Two other PTI achievements include its social safety-net programme under ‘Ehsaas’ composed of individual handouts to health cards to a youth training programme which has directly and indirectly delivered cash sustenance to those qualifying from the lower strata. In a Covid stricken period where economy dwindled into cessation and poverty multiplied through job losses, handouts were the saviour to some. It was money deducted from precious resource though, adding to debt without significant contribution to the economy. Government’s handling of the Covid through an apex committee – the NCOC – was the other unqualified success. It brings home the power of organisation and order and its capacity to influence outcomes; the missing elements in PTI’s governance.

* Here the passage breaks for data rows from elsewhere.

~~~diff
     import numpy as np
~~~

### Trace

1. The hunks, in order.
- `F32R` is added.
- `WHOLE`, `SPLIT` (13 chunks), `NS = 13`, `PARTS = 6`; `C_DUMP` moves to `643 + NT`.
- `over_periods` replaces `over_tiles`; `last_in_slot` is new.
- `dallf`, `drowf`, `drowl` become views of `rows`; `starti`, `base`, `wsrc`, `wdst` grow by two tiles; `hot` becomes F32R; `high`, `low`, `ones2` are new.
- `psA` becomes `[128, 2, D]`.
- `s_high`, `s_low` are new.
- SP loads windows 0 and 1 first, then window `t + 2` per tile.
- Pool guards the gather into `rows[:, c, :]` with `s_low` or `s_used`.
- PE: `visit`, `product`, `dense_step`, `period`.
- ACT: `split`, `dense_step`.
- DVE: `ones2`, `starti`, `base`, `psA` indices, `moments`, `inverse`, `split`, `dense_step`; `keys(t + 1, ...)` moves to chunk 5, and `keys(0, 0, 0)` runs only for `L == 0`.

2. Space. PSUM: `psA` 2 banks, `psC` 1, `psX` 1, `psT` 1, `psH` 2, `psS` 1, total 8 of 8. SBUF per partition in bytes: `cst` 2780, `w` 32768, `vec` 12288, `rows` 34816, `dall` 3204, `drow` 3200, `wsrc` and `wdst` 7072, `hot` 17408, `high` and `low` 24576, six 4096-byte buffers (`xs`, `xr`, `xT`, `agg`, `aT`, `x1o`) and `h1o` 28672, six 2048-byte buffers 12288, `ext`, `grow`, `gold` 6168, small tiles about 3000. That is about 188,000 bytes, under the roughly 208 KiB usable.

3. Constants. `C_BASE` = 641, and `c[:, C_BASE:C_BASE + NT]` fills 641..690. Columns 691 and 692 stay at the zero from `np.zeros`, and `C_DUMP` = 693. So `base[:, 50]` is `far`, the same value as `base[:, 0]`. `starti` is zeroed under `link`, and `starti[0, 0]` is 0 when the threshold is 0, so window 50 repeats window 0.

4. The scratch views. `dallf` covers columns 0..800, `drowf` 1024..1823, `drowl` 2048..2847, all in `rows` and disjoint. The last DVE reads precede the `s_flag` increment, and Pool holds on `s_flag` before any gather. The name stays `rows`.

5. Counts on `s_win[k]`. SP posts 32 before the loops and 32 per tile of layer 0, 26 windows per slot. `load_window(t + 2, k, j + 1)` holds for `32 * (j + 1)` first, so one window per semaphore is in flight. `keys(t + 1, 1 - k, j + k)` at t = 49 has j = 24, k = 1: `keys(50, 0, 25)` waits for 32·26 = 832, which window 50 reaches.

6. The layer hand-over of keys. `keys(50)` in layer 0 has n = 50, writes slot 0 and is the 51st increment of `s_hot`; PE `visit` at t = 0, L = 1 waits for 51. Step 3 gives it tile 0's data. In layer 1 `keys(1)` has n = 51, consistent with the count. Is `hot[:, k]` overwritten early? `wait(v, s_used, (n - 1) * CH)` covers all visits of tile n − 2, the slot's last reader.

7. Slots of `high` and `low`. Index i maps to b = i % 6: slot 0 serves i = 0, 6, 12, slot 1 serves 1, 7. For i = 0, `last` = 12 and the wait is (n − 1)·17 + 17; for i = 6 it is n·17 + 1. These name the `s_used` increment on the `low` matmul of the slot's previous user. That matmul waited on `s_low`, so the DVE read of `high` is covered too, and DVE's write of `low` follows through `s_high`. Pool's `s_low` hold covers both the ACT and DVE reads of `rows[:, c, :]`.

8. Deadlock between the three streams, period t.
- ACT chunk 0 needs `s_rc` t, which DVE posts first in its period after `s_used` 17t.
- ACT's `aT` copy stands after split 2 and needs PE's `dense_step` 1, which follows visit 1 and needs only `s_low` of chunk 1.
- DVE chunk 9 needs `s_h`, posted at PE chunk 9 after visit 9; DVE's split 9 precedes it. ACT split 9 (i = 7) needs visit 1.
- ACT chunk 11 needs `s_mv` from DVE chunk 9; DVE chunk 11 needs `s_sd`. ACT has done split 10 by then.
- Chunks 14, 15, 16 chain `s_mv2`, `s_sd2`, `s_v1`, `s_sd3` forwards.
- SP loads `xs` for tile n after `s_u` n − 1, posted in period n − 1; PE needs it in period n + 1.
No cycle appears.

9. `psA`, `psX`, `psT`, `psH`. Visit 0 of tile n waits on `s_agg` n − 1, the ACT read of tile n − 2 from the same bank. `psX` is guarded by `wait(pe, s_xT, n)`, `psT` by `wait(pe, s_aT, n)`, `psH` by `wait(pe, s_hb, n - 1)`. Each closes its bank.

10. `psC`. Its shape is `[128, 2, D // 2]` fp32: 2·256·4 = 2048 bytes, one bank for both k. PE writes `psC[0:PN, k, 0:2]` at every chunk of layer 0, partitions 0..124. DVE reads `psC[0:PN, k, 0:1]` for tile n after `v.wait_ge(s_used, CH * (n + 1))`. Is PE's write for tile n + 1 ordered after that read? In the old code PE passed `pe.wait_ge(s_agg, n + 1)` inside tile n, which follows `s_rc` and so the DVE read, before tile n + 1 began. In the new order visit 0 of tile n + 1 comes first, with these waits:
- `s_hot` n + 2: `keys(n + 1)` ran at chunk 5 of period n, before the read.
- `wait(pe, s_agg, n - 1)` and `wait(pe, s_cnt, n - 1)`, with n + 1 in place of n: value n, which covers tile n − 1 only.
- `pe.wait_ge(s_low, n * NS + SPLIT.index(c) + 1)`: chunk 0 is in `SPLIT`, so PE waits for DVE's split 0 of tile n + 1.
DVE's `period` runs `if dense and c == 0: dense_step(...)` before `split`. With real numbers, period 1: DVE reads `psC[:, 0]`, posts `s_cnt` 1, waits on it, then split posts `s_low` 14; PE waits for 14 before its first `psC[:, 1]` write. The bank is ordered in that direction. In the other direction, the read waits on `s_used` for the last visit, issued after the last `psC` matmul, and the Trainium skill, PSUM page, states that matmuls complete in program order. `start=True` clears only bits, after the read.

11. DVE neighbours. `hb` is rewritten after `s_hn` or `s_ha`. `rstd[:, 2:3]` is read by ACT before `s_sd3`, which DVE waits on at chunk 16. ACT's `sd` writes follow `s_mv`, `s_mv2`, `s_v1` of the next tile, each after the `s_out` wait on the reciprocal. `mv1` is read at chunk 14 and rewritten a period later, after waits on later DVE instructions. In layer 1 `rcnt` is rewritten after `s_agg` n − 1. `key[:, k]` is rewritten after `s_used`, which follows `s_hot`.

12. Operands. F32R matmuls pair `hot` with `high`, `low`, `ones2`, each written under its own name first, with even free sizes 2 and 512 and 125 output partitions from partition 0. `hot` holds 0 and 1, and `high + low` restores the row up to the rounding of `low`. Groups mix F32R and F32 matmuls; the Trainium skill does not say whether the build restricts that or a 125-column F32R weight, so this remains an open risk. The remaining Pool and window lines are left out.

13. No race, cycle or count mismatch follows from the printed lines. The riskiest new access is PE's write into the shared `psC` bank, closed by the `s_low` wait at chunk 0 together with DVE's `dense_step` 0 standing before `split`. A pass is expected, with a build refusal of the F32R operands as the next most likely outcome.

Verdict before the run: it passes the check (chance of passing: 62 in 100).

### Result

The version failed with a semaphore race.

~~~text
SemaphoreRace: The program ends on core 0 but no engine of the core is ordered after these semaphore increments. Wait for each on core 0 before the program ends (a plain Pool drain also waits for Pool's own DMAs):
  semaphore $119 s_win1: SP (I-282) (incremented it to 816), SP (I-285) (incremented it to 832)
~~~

Other than Covid management which was a composite civ-mil effort each of the rest were default fallouts which either righted themselves under prevailing challenges or were course-corrections after lessons got learnt. That the corporate sector or the industrialists and the big farmers seem to have been the exceptional gainers of these positives was a consequence of a lack of reform and restructuring in the economic management system which denied the spread of gains to all sectors of the society. Tax regimes and culture remain afflicted with lethargy and lack of political will. The most to suffer was the middle class which remained unattended and at the mercy of winds which buffeted from one job loss to another and from one inflationary escalation to the next. This segment of the population is also the largest and hence the single biggest headache to Imran Khan’s and PTI’s political prospects. Every politician always pays for his economic laggardness at the polls.

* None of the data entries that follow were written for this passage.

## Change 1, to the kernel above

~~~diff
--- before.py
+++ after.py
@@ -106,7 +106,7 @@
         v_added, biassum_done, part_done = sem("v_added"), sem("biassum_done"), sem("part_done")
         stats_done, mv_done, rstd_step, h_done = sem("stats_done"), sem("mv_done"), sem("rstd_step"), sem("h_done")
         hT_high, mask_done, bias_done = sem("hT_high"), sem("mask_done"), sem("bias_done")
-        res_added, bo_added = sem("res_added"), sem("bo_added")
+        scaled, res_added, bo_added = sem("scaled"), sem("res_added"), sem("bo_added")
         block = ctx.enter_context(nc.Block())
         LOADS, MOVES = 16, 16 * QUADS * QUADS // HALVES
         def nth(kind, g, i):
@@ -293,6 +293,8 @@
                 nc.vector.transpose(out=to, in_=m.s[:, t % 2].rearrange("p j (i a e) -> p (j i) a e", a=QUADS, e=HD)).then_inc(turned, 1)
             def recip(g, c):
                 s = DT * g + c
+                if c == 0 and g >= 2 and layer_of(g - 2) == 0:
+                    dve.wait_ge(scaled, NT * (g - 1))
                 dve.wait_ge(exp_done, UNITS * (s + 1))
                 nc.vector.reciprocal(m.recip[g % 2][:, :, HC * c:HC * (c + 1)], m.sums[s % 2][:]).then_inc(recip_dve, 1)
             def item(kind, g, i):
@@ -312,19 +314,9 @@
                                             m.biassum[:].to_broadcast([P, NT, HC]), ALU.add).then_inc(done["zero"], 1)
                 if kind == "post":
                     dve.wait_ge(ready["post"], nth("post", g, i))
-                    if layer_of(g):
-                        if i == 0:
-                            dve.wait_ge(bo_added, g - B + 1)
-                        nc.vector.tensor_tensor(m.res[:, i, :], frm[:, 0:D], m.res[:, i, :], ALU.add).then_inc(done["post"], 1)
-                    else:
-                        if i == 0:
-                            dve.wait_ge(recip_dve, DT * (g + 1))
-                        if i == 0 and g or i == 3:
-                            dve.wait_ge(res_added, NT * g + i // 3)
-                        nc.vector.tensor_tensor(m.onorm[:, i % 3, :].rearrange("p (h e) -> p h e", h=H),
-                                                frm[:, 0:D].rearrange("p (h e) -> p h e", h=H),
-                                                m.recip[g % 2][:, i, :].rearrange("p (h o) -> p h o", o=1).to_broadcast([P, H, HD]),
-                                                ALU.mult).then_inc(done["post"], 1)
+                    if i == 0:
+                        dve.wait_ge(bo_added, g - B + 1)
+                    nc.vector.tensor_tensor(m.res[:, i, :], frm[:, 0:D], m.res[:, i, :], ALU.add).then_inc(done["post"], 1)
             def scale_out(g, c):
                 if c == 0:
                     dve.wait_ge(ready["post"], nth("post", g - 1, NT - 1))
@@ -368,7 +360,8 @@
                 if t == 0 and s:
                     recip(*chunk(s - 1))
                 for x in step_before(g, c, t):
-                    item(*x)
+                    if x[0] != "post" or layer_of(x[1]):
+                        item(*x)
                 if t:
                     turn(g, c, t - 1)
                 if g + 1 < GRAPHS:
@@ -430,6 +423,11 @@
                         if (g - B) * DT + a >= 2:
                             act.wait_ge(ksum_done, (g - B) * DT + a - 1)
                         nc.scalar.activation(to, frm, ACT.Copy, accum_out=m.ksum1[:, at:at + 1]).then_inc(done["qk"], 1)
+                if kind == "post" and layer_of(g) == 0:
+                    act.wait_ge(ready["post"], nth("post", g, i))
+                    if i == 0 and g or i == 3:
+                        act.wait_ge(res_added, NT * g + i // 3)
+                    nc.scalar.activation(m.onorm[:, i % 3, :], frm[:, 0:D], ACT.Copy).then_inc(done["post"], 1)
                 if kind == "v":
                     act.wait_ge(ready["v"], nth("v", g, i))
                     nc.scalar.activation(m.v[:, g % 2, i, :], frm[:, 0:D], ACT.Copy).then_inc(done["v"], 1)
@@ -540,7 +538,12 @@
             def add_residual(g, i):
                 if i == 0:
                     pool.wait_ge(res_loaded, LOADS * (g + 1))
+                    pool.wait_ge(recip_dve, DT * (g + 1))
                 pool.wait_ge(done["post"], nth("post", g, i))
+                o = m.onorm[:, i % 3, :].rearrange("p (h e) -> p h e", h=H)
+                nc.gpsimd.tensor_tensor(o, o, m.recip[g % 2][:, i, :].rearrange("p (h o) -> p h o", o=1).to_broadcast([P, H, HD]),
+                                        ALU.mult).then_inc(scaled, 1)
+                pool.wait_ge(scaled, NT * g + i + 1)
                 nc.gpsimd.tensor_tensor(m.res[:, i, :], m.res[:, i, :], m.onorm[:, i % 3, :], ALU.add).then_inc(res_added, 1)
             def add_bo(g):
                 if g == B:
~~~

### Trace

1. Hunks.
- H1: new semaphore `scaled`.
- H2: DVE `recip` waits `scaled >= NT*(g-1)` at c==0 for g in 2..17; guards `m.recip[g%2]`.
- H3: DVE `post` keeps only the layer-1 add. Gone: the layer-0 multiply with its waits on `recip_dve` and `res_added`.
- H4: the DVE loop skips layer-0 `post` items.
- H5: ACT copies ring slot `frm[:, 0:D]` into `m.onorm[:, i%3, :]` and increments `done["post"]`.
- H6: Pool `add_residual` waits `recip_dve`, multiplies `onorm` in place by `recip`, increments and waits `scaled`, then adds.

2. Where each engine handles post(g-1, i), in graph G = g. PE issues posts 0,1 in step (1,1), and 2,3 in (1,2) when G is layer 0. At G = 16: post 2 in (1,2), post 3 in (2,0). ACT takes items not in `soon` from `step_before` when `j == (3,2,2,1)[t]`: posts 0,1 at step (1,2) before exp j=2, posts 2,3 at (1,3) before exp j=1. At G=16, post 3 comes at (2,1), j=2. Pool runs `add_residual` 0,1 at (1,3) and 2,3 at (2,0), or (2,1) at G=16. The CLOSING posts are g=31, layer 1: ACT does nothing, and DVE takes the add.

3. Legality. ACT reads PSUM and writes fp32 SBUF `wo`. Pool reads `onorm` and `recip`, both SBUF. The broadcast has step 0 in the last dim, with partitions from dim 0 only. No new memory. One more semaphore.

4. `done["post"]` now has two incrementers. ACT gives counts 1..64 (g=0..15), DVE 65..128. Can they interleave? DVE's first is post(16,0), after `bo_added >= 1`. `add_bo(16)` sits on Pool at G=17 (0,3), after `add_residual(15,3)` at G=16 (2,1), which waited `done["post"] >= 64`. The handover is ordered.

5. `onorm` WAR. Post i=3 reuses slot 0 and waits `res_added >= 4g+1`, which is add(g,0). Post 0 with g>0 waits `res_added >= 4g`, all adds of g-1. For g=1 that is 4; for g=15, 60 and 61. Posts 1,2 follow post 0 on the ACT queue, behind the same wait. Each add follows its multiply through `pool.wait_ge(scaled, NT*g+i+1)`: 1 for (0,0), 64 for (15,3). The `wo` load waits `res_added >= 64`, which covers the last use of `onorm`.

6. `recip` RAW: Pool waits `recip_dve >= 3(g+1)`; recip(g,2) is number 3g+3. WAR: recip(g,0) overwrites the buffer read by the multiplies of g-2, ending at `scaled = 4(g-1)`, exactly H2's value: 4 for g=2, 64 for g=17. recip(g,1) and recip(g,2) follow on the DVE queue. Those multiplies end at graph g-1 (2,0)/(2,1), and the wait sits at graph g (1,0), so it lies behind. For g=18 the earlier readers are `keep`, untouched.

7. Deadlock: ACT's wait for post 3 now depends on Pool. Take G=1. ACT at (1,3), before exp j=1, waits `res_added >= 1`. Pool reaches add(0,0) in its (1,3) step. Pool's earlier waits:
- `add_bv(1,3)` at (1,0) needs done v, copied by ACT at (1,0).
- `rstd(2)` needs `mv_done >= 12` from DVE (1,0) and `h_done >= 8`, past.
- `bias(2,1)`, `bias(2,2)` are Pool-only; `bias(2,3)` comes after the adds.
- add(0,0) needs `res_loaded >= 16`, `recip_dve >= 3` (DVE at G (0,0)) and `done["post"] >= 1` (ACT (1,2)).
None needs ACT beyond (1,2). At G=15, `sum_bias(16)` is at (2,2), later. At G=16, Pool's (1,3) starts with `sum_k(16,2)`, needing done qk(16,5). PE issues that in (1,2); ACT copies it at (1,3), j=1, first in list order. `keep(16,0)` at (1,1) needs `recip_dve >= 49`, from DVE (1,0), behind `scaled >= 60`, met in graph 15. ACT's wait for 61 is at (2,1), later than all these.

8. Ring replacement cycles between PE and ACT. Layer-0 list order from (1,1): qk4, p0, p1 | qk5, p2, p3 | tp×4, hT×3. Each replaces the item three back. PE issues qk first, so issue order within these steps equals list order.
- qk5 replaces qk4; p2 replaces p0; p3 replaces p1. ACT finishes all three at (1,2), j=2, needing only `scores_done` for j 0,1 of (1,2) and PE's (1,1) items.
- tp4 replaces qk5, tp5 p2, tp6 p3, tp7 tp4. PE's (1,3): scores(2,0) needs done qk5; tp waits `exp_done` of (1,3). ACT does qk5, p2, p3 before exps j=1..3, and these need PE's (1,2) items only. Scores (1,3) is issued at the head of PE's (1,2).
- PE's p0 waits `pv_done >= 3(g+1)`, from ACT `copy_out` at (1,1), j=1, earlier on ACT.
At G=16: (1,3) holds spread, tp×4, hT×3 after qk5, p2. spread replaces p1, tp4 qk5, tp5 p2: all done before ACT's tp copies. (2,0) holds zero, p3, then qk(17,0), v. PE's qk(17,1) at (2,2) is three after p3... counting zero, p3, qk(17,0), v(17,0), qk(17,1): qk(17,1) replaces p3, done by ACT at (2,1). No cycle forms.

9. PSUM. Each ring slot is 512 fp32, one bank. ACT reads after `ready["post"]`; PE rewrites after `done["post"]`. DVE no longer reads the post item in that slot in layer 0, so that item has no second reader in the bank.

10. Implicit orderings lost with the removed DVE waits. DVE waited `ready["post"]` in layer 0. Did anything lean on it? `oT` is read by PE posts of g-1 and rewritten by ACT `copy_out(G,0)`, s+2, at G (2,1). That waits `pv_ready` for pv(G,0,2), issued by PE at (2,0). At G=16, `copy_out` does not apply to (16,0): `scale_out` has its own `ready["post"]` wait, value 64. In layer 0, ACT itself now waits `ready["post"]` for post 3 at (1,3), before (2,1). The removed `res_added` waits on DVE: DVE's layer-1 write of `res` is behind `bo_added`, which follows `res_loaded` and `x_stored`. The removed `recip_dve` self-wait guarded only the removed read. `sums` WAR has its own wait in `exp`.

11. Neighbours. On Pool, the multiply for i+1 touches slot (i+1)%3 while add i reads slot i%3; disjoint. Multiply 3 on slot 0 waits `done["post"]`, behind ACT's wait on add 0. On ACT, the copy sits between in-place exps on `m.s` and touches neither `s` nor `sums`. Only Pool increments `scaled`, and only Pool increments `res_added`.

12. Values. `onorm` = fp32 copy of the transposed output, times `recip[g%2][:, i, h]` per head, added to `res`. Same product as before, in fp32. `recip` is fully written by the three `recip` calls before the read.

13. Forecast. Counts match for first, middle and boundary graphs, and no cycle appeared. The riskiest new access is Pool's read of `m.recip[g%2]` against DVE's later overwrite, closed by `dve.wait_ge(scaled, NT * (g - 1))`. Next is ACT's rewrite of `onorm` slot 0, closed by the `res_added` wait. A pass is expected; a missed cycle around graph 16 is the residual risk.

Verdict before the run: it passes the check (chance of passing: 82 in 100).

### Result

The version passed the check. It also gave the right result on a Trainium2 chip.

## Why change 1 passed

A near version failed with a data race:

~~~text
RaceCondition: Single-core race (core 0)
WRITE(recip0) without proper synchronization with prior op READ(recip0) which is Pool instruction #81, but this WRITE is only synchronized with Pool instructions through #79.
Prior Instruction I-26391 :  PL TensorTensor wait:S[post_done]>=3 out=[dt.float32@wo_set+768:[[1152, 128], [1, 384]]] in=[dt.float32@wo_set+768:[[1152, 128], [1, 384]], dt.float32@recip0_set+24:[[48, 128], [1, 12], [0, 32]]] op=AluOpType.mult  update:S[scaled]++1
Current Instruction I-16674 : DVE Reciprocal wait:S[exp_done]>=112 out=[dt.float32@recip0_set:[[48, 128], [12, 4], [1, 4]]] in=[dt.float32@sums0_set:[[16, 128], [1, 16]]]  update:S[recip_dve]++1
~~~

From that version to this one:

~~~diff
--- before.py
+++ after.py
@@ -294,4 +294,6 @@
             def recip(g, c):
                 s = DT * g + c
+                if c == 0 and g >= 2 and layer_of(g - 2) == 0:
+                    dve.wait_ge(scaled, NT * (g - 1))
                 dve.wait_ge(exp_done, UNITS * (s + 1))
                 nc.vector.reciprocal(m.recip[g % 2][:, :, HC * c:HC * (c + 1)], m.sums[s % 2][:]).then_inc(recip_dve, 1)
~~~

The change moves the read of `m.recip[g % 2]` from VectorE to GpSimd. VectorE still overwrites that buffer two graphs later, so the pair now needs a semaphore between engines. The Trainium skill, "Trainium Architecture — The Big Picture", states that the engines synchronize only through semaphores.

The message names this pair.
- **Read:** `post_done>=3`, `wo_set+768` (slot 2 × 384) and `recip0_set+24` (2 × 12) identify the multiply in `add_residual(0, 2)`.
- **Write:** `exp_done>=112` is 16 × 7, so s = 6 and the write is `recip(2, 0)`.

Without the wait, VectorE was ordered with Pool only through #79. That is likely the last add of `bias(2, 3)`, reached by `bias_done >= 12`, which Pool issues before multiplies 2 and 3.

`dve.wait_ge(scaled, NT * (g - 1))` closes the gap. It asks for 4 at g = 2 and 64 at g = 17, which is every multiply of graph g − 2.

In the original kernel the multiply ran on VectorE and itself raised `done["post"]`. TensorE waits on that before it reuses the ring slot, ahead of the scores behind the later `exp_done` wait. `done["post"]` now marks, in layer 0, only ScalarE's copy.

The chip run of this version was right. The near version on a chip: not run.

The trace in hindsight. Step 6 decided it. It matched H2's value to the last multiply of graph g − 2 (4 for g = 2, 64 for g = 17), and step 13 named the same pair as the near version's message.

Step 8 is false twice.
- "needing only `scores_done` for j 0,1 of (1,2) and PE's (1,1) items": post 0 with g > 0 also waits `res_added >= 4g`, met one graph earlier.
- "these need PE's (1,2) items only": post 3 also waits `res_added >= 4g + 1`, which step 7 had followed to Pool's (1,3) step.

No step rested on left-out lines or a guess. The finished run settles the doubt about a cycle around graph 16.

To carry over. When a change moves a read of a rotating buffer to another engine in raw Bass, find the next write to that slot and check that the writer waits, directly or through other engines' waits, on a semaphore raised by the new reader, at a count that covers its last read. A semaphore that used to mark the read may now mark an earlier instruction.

What could have the PTI done to avoid this consequence? Within its capacity it failed to muster the kind of organisational and administrative acumen that could have saved the day for it against some of the heaviest head-winds in recent times. Its leadership betrayed a lack of basic understanding of the economy and kept chasing a chimera in parliamentary politics which literally threw them to the wolves. It either did not possess the human capital needed to navigate through turbulent waters or simply were too arrogant to borrow some to ease nation’s collective pain. It failed to reform and restructure any part of our social and economic existence. That a capitalist system – world over – has exhausted its run and is hitting its back-stop, complicated by the rise of the ultra-right, is something for the world to eschew but the PTI only suffered the short end of it in consequence. There is a lot that the PTI needs to right to survive in a rapidly changing global and national environment. Can it and will it?

Published in The Express Tribune, January 28th, 2022.